The standard of beauty prevailing in America for the past 60 or so years dictates that women’s bodies be completely hairless except for their heads and pubic areas, and even that has changed with the importation of hot waxing and the rise in popularity of the Brazilian [NSFW]. I find this fascinating given the ancestral breakdown in the United States in 2000 (pdf) and the hirsuteness of the various populations.
Despite Hitler’s protest to the contrary, Germany isn’t a country made up of blue-eyed blondes. Like most of the rest of the world, brunette dominates. It dominates through eight of the top ten most prevalent self-selected ancestries turned in during the 2000 census. Not being an evolutionary biologist I have no idea why dark hair dominates but simple observation proves that it is. And dark hair has a much greater chance of being thick, coarse, and persistent.

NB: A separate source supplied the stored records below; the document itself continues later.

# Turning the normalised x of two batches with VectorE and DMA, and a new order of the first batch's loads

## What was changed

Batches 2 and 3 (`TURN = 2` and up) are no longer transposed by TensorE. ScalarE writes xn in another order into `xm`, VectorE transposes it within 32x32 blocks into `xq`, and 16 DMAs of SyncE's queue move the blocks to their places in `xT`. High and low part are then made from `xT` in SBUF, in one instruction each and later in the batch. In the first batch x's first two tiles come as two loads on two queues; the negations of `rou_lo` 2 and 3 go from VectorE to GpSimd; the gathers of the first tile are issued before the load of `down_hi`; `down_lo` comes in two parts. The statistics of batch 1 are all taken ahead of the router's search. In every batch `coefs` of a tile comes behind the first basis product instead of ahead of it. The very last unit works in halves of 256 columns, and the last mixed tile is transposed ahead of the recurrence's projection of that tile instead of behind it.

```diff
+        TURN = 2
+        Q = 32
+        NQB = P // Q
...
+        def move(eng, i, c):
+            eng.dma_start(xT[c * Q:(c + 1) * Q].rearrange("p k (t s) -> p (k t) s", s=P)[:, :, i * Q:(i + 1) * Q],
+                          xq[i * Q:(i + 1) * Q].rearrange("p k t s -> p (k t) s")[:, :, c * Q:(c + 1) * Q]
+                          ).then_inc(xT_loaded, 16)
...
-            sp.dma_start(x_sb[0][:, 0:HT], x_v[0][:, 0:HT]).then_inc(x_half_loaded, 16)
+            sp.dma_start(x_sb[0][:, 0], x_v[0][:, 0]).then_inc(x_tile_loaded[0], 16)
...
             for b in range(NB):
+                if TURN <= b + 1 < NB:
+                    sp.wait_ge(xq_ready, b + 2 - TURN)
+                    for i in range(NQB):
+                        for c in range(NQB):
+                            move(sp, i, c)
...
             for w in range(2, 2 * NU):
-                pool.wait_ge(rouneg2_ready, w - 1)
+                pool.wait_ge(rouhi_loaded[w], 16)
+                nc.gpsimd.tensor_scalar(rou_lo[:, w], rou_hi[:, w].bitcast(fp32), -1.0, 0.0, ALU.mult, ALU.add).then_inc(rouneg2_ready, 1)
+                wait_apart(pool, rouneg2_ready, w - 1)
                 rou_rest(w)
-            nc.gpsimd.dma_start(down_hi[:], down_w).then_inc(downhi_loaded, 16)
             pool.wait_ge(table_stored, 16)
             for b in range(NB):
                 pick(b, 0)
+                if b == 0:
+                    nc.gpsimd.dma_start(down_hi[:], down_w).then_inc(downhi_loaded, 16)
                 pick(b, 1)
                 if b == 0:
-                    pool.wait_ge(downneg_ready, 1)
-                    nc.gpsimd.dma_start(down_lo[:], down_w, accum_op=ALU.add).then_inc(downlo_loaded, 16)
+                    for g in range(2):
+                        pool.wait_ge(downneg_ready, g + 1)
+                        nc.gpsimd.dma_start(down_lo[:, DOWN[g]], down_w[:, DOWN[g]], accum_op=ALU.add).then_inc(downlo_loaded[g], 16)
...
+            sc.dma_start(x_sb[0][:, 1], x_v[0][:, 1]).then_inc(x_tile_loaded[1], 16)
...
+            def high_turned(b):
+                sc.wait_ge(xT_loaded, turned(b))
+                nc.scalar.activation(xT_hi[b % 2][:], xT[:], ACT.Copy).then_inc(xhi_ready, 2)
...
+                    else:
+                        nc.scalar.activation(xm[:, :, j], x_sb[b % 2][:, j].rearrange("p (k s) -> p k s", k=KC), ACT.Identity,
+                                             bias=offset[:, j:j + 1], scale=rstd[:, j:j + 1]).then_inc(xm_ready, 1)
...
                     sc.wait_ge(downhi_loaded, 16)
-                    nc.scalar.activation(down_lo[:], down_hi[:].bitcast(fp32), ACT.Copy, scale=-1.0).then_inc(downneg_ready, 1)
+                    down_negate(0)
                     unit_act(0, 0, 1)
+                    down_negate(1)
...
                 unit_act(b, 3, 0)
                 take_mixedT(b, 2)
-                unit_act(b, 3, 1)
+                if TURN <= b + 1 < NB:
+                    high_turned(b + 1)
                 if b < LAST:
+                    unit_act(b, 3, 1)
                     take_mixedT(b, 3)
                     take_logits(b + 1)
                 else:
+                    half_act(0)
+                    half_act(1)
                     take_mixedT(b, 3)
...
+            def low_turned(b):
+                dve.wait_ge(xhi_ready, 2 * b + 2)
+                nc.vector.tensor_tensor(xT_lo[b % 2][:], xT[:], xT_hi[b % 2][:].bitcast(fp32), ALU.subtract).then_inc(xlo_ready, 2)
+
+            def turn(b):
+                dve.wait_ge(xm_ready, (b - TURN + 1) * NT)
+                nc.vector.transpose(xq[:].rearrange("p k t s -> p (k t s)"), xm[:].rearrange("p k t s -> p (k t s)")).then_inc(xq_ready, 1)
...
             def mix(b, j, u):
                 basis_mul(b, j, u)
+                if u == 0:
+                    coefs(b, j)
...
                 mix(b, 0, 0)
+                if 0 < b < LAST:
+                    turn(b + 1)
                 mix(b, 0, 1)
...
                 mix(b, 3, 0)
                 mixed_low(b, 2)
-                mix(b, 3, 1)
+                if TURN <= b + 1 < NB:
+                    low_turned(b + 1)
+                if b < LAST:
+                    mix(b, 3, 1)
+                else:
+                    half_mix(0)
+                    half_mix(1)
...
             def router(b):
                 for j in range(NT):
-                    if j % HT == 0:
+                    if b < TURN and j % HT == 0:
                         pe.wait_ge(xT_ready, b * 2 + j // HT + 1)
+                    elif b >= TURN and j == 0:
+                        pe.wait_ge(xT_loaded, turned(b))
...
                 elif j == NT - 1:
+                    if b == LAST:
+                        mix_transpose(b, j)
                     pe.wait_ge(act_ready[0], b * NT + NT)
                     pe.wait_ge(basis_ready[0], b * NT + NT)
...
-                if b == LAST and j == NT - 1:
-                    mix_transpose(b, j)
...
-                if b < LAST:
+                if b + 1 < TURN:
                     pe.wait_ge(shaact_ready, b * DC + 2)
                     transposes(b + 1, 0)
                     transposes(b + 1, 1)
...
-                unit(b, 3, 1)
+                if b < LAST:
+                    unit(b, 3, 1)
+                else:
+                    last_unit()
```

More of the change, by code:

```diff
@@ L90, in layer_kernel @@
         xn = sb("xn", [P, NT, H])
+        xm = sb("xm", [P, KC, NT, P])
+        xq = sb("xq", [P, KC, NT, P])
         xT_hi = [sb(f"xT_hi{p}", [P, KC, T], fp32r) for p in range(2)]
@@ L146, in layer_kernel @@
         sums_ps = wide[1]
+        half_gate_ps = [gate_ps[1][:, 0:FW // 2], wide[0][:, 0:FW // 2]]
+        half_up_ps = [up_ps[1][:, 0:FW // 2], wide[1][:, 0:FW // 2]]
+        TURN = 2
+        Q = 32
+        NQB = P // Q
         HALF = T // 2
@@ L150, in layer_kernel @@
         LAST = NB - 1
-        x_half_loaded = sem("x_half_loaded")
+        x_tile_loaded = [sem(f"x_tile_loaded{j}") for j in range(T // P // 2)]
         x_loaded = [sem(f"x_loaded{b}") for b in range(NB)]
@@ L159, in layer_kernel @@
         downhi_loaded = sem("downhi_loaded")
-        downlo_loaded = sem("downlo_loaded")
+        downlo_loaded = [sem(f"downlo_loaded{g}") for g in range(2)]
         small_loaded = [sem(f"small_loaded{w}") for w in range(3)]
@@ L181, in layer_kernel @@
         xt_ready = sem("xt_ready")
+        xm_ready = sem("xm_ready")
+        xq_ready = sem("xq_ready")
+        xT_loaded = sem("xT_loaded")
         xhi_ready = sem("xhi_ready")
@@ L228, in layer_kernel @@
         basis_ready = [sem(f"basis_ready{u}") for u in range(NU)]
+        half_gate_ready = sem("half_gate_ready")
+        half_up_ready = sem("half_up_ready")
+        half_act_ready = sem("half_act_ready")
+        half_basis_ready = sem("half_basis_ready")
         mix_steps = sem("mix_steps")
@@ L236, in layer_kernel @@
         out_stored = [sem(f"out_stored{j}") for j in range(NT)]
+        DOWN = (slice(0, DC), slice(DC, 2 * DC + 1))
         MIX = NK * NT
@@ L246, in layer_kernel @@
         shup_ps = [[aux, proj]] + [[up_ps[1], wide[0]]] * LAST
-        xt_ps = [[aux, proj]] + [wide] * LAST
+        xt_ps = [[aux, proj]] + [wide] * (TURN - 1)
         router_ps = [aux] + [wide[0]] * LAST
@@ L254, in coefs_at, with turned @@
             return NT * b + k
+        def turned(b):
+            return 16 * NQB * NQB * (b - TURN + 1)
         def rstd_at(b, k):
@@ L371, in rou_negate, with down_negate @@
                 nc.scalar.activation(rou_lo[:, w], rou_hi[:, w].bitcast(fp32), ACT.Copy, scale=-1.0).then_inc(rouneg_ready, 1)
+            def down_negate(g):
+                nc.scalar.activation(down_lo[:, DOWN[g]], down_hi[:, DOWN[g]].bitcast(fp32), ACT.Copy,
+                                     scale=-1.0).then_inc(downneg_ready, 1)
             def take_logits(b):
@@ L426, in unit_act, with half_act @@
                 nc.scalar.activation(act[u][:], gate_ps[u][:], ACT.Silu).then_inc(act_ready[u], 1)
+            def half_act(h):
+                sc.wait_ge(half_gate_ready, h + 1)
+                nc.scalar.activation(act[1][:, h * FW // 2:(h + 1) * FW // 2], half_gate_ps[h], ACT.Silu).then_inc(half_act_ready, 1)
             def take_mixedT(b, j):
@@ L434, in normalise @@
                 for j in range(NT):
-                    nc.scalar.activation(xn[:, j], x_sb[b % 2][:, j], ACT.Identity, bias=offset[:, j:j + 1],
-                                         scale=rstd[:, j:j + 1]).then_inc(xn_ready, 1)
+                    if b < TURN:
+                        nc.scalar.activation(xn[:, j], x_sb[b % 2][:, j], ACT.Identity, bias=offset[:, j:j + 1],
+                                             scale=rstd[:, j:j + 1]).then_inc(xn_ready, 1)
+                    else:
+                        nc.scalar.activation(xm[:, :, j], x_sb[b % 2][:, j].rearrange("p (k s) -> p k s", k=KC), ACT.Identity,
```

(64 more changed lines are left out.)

So because of this standard of beauty that requires women, and in the last decade increasingly men though I’ve little sympathy for the whining that has resulted from the pomo-metrosexual-gayification of male beauty standards – Eating disorders and the use of steroids are on the rise among men because there’s pressure for them to conform to an unrealistic body standard? Boo fucking hoo, guys. Welcome to the 21st century. You’ve got about 150 years of catching up to do; we’re going to start with the whale-bone jockstrap. – we spend a ton of money and go through enormous pain to alter our bodies.
Beauty is subjective. It’s also about 98% false. What society deems as beautiful involves hours of artifice and the assistance of dozens of expensive products (look, more stuff to buy!) just to sell a product – yourself – that doesn’t exist in nature. And unlike other products which don’t change their nature when you remove the packaging, you’re trying to alter something that is fundamentally prone to sliding toward its neutral, natural state.
What does it say about us as a species, then, that we’re willing to spend money on procedures that we know are painful and temporary to achieve an end – the acceptance of the product – that is based on artifice? All I have to say is that when a beauty procedure as a matter of course involves the application of antibiotic ointment it’s probably not something you should be doing. It’s certainly not something I’m ever going to do again.